Assignment 5 - Suresh Govindarajan

Assignment 5

This assignment provides the background needed to study the simplest time-dependent solutions of Einstein's Field Equations. These are called the Friedman-Robertson-Walker (FRW) cosmological models. As in the previous problem set, you are expected to use mathematica or maple to obtain the relevant equations.

1. First, we will try to write out the most general three-dimensional (Euclidean) metric that is compatible with spatial isotropy and homogeneity. Convince yourself that this is satisfied by the following ansatz:

(1)

\begin{align} ds^2 = A(r) dr^2 + r^2 (d\theta^2 + \sin^2\theta d\varphi^2)\ . \end{align}

Compute the Christoffel connection, the Ricci tensor, Scalar curvature Einstein tensor for the above metric. Recall that in three dimensions, the Ricci tensor carries all the data contained in the Riemann tensor.
Impose the condition that the scalar curvature is constant $$=6k$$ . Fix the integration constant by requiring $A(0)\neq0$ .
Show that the above choice for $$A(r)$$ implies that the space is Einstein i.e., it solves Einstein's field equations $G_{ij}+\lambda g_{ij}=0$ with cosmological constant $\lambda$ . Obtain the value of $\lambda$ .

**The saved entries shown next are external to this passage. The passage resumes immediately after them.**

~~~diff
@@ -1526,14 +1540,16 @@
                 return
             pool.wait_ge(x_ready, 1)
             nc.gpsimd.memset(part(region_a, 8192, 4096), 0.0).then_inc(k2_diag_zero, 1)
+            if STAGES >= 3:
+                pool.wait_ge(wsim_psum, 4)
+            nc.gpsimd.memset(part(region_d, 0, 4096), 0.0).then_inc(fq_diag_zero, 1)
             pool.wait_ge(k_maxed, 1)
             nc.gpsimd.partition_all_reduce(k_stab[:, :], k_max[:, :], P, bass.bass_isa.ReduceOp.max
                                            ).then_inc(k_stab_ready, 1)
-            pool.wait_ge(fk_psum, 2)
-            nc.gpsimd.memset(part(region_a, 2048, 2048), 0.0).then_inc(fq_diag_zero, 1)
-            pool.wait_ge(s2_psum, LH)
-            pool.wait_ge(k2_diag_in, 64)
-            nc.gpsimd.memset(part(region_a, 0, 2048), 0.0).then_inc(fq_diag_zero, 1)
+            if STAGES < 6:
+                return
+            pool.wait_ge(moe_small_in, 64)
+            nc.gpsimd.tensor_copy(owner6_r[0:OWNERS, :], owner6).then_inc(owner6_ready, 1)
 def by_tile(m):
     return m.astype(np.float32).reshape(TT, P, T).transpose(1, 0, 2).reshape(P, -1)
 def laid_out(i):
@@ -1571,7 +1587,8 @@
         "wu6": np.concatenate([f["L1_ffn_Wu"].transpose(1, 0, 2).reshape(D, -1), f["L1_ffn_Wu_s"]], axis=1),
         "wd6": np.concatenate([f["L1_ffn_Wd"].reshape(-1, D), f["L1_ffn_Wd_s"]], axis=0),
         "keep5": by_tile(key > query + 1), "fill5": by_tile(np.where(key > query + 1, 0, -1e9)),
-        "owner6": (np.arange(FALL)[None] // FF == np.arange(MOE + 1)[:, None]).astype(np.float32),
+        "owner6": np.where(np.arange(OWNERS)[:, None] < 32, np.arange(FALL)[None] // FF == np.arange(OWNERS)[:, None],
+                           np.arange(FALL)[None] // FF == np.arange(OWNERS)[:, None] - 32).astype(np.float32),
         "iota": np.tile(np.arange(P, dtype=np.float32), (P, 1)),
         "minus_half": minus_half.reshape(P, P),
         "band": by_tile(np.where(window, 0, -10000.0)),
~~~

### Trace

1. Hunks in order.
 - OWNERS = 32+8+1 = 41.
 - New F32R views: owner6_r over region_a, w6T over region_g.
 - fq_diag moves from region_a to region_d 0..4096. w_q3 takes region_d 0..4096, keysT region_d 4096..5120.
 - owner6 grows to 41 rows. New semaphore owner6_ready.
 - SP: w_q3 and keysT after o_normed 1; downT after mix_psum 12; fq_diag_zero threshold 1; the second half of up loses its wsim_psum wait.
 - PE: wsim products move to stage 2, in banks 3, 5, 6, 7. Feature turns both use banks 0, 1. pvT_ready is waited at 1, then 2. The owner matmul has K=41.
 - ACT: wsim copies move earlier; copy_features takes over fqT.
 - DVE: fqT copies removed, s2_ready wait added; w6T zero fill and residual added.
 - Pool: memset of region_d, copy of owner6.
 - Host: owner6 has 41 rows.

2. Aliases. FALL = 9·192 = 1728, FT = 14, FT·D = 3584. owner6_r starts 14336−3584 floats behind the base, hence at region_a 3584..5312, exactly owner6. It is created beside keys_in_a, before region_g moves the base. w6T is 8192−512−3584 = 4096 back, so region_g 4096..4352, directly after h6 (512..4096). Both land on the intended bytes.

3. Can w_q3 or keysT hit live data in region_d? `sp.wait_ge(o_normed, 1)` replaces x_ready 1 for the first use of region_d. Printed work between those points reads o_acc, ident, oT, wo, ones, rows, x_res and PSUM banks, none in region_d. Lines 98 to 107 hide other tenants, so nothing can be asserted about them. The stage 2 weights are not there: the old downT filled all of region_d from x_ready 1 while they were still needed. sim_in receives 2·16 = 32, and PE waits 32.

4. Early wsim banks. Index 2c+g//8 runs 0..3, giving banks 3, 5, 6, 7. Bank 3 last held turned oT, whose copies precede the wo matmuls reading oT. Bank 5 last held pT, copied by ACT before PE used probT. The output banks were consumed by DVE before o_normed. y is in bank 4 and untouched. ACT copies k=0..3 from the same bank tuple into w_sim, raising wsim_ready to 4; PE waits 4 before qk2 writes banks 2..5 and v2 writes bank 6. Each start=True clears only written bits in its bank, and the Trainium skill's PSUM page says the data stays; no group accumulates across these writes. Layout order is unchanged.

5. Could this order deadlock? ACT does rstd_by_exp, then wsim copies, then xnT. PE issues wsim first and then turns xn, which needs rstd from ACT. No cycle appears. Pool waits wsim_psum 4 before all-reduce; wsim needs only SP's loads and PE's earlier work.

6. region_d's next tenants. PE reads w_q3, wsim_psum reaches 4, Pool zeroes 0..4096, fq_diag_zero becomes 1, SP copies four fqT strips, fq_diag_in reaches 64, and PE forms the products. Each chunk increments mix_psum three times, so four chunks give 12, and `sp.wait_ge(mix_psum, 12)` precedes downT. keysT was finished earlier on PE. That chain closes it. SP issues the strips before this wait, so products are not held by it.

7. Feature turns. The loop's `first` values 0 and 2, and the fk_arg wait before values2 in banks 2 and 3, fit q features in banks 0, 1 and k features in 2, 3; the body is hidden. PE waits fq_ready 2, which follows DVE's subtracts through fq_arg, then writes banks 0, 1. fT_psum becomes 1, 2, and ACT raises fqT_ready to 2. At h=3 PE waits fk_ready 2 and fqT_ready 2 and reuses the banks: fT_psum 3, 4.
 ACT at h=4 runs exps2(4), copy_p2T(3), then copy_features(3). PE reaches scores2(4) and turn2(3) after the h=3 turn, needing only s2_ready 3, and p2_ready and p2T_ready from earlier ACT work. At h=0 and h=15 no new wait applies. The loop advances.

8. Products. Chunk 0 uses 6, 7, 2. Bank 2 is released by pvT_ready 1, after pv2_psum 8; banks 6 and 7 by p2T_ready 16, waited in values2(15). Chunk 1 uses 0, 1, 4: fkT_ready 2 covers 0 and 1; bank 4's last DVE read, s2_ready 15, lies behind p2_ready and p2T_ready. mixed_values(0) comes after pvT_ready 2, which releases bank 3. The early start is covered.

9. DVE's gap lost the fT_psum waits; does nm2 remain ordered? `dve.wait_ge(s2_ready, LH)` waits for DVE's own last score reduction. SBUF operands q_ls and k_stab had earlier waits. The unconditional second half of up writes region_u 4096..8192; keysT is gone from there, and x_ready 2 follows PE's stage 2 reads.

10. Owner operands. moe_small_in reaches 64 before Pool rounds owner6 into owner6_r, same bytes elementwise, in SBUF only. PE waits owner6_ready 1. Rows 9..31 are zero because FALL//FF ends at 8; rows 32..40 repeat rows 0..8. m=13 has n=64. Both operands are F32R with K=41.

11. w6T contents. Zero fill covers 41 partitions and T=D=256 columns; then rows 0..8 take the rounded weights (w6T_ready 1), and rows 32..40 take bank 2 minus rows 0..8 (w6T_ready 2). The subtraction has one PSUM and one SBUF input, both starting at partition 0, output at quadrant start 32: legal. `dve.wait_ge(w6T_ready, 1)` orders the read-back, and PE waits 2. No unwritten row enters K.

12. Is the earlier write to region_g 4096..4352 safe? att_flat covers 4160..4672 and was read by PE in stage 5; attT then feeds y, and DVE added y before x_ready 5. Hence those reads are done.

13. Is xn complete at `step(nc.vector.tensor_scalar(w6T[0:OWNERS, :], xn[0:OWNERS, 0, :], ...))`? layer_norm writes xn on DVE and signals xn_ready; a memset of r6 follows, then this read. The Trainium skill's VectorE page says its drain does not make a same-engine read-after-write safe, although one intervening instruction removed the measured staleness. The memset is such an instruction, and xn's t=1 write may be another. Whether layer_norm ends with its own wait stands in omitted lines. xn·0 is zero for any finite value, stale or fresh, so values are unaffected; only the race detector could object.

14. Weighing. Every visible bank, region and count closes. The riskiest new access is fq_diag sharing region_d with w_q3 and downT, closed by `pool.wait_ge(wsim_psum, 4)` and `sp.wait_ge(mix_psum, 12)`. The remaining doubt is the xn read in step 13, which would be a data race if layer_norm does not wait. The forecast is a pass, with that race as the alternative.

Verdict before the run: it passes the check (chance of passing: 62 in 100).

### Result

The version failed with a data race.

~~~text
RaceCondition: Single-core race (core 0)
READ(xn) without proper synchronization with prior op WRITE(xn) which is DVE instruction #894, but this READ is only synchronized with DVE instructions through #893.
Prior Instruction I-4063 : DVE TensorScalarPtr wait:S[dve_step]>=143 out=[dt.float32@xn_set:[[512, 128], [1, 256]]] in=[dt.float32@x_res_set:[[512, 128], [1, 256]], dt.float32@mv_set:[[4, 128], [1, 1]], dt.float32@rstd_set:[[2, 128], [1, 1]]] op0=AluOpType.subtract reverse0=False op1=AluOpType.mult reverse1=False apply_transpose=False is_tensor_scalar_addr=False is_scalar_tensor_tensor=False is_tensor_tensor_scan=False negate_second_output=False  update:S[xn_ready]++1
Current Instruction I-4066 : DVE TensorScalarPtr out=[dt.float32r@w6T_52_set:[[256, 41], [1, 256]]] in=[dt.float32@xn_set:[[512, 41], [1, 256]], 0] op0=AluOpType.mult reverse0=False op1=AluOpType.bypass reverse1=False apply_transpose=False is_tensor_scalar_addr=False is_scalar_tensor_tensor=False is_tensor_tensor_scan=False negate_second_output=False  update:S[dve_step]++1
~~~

2. Next, consider the four-dimensional FRW metric

(2)

\begin{align} ds^2 = dt^2 - a(t)^2 \Big[ \frac{dr^2}{1-kr^2} + r^2 (d\theta^2 + \sin^2\theta d\varphi^2) \Big]\ , \end{align}

where $k=0,\pm1$ . At a given time $$t$$ , the spatial metric is the homogeneous isotropic metric that you obtained in the problem above.

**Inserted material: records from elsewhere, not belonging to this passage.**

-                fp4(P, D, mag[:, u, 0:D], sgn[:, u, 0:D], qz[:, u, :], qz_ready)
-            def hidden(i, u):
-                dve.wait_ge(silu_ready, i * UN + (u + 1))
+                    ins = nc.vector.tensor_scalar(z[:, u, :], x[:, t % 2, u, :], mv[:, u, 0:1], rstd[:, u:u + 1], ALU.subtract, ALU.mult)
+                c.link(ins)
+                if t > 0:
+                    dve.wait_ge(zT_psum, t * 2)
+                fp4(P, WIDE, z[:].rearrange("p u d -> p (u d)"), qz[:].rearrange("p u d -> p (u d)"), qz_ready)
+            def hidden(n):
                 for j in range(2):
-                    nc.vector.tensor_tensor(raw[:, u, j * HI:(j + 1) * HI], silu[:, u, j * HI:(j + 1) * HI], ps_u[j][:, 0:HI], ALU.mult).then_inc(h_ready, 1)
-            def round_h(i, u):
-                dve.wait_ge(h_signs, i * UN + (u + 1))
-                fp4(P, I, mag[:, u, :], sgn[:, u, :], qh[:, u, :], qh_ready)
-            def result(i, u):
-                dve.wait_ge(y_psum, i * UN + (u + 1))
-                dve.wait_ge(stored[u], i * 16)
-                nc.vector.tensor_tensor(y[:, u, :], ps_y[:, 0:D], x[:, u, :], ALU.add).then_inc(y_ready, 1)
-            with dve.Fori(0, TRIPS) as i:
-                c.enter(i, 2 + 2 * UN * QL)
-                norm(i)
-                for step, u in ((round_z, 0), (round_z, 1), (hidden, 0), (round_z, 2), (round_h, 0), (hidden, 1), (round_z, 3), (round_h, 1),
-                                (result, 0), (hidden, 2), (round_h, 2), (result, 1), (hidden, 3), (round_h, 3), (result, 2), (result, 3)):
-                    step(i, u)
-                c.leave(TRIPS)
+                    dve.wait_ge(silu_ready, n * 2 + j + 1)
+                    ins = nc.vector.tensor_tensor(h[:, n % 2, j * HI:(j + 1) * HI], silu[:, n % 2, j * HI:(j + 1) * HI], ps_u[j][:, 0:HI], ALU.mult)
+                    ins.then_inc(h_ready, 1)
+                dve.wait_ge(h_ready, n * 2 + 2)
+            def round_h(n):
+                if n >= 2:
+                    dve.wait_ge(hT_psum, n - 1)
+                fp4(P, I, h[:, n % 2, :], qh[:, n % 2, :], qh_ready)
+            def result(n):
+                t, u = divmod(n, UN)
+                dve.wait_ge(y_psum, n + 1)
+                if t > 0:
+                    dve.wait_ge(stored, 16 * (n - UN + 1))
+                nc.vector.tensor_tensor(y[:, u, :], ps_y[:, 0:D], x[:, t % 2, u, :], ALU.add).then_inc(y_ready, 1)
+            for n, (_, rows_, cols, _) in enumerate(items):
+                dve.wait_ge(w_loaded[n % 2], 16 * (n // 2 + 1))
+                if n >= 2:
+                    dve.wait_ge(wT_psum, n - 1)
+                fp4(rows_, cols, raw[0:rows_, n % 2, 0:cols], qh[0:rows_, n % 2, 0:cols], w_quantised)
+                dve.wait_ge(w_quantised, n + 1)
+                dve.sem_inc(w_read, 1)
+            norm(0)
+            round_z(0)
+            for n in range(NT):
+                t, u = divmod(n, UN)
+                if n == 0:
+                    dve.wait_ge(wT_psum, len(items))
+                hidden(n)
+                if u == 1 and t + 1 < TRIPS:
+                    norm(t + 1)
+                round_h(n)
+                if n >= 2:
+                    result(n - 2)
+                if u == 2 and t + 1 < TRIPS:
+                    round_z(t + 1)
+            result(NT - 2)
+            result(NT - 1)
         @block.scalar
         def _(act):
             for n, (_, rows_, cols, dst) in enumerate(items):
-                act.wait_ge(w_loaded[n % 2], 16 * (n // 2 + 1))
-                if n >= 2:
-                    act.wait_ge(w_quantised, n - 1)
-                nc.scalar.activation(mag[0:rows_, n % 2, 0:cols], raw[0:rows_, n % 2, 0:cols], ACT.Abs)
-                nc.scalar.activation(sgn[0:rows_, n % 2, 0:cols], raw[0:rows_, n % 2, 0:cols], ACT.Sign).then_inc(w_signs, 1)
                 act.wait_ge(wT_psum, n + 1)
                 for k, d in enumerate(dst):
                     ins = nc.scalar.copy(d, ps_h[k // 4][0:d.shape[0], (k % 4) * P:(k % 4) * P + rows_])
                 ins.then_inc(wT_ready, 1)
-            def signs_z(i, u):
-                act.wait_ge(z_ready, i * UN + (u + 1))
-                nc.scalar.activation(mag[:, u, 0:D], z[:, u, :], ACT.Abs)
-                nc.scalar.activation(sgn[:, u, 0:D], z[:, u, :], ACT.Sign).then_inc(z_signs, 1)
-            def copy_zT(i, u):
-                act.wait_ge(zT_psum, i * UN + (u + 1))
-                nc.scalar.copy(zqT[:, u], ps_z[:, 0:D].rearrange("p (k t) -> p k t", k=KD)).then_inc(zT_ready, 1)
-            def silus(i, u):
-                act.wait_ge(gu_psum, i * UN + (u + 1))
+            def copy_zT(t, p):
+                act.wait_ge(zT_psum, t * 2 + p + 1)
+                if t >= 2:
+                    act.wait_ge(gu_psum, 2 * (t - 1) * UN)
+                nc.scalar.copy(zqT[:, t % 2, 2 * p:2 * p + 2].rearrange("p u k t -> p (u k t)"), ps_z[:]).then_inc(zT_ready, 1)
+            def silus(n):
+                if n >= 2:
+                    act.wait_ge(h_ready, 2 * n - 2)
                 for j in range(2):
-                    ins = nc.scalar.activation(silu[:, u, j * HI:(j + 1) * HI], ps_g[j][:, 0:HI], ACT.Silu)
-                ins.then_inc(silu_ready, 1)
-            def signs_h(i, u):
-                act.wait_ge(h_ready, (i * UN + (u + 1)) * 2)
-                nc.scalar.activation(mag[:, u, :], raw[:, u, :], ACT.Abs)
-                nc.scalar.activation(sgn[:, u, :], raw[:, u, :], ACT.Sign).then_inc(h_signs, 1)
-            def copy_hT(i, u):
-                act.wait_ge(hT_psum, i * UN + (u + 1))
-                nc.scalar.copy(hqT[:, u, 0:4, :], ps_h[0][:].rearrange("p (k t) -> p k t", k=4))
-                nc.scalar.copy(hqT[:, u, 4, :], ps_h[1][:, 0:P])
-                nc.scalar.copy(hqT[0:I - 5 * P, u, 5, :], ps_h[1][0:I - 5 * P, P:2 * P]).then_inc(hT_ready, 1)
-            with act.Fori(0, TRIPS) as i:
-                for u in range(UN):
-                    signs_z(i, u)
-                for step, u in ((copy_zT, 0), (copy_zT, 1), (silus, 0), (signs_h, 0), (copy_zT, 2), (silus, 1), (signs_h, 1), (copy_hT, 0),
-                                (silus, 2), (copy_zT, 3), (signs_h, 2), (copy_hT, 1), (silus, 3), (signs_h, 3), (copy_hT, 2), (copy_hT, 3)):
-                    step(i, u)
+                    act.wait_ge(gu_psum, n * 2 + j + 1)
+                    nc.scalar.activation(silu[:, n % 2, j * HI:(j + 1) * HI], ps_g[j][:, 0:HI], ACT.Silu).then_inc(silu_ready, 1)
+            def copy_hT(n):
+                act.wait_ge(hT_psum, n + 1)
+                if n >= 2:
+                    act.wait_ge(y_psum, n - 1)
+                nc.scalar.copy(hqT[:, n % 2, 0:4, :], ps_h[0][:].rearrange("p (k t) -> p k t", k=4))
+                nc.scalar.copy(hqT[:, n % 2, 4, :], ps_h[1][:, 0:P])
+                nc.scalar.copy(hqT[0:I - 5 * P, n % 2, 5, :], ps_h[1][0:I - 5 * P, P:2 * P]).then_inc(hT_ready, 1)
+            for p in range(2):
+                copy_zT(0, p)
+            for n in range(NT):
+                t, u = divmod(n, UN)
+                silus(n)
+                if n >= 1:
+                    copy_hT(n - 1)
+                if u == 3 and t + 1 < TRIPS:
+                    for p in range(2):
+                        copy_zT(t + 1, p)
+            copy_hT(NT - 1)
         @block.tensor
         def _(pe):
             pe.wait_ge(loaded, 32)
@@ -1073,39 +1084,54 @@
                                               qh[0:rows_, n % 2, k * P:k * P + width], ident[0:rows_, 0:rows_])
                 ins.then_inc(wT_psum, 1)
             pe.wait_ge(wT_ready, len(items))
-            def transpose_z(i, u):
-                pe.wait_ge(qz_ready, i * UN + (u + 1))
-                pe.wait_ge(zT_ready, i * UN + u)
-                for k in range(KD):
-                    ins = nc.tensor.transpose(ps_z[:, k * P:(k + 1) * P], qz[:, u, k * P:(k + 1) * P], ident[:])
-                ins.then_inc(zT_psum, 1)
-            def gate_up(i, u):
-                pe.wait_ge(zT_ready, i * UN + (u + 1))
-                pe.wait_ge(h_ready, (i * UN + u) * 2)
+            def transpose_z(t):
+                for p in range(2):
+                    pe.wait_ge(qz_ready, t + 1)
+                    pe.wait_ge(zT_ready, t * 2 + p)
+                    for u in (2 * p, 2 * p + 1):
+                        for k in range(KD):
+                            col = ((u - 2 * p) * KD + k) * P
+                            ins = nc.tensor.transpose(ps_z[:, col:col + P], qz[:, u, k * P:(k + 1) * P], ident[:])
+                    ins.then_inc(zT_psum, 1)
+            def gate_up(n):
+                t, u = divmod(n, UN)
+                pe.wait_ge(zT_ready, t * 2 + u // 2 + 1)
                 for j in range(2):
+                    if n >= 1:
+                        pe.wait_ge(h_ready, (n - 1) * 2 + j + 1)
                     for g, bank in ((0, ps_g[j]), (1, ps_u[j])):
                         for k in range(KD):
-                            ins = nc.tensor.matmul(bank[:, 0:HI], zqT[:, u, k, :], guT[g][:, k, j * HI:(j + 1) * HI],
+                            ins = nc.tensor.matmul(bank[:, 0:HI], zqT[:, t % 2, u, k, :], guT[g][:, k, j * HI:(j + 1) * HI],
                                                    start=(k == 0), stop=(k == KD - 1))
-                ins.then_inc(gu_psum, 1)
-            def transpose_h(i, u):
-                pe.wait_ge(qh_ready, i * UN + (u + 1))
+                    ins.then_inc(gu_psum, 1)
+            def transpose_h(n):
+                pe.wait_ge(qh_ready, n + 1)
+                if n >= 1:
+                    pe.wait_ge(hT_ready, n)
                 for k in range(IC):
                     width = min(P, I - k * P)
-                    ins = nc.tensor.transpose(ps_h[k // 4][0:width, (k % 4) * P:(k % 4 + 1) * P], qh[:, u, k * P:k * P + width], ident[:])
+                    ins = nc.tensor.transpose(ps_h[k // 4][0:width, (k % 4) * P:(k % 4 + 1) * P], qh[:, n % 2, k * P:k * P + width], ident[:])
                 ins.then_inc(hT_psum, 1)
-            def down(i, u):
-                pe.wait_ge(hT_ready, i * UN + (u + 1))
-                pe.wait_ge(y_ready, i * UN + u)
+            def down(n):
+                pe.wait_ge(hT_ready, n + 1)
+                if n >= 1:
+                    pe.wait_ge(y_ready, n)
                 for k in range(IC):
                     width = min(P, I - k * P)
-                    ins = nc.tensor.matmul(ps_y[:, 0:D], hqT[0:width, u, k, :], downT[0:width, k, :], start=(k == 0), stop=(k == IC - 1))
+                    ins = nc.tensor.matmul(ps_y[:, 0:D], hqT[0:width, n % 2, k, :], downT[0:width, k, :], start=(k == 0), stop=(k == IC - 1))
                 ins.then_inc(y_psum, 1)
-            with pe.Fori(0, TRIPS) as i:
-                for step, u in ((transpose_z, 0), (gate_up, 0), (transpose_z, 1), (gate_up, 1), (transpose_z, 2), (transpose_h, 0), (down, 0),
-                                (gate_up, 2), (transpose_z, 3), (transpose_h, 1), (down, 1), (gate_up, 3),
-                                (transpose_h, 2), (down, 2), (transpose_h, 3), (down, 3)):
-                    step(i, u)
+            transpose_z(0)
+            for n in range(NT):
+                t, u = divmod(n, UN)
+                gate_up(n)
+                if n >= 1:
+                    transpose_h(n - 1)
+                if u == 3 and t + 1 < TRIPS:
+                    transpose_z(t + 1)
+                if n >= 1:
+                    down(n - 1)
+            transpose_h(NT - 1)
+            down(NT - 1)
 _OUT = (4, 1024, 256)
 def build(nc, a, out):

Compute the Christoffel connection, the Riemann and Ricci tensors and hence the Einstein tensor for the above metric.
Take matter to be given by a perfect fluid with $T^{\mu\nu}=(p+\rho)\ U^\mu U^\nu - p g^{\mu\nu}$ , where $g^{\mu\nu}$ to be given by the FRW metric. Argue (or simple assume) that $U^\mu=(1,0,0,0)$ in the frame where is space is isotropic and homogeneous. Show that the time component of the conservation of the energy-momentum tensor gives rise to the following equation:

(3)

\begin{align} \frac{d\rho}{dt}+ 3(p+\rho)\ \frac{\dot{a}}{a}=0\ . \end{align}

Show that the $$tt$$ and $$rr$$ component of Einstein's equations lead to the following two equations:

(4)

\begin{eqnarray} \Big[\frac{\dot{a}}{a}\Big]^2+ \frac{k}{a^2}&=&\frac{8\pi \rho}{3}\ .\\ 2\ \frac{\ddot{a}}{a}+\Big[\frac{\dot{a}}{a}\Big]^2 +\frac{k}{a^2}&=&- 8\pi p \ . \end{eqnarray}

The two equations may be simplified to obtain Friedman's equations:

(5)

\begin{eqnarray} \Big[\frac{\dot{a}}{a}\Big]^2+ \frac{k}{a^2}&=&\frac{8\pi \rho}{3}\ .\\ \frac{\ddot{a}}{a}&=&- \frac{8\pi}3 \Big[\rho+ 3p \Big]\ . \end{eqnarray}

These are the dynamical equations that determine the evolution of the scale factor $$a(t)$$ . One defines two parameters from the scale factor. Let $H=\tfrac{\dot{a}}{a}$ and $q=-\tfrac{a\ddot{a}}{\dot{a}^2}$ . The value of $$H$$ at any given time, say today, is called the Hubble constant and the value of $$q$$ is called the deceleration parameter.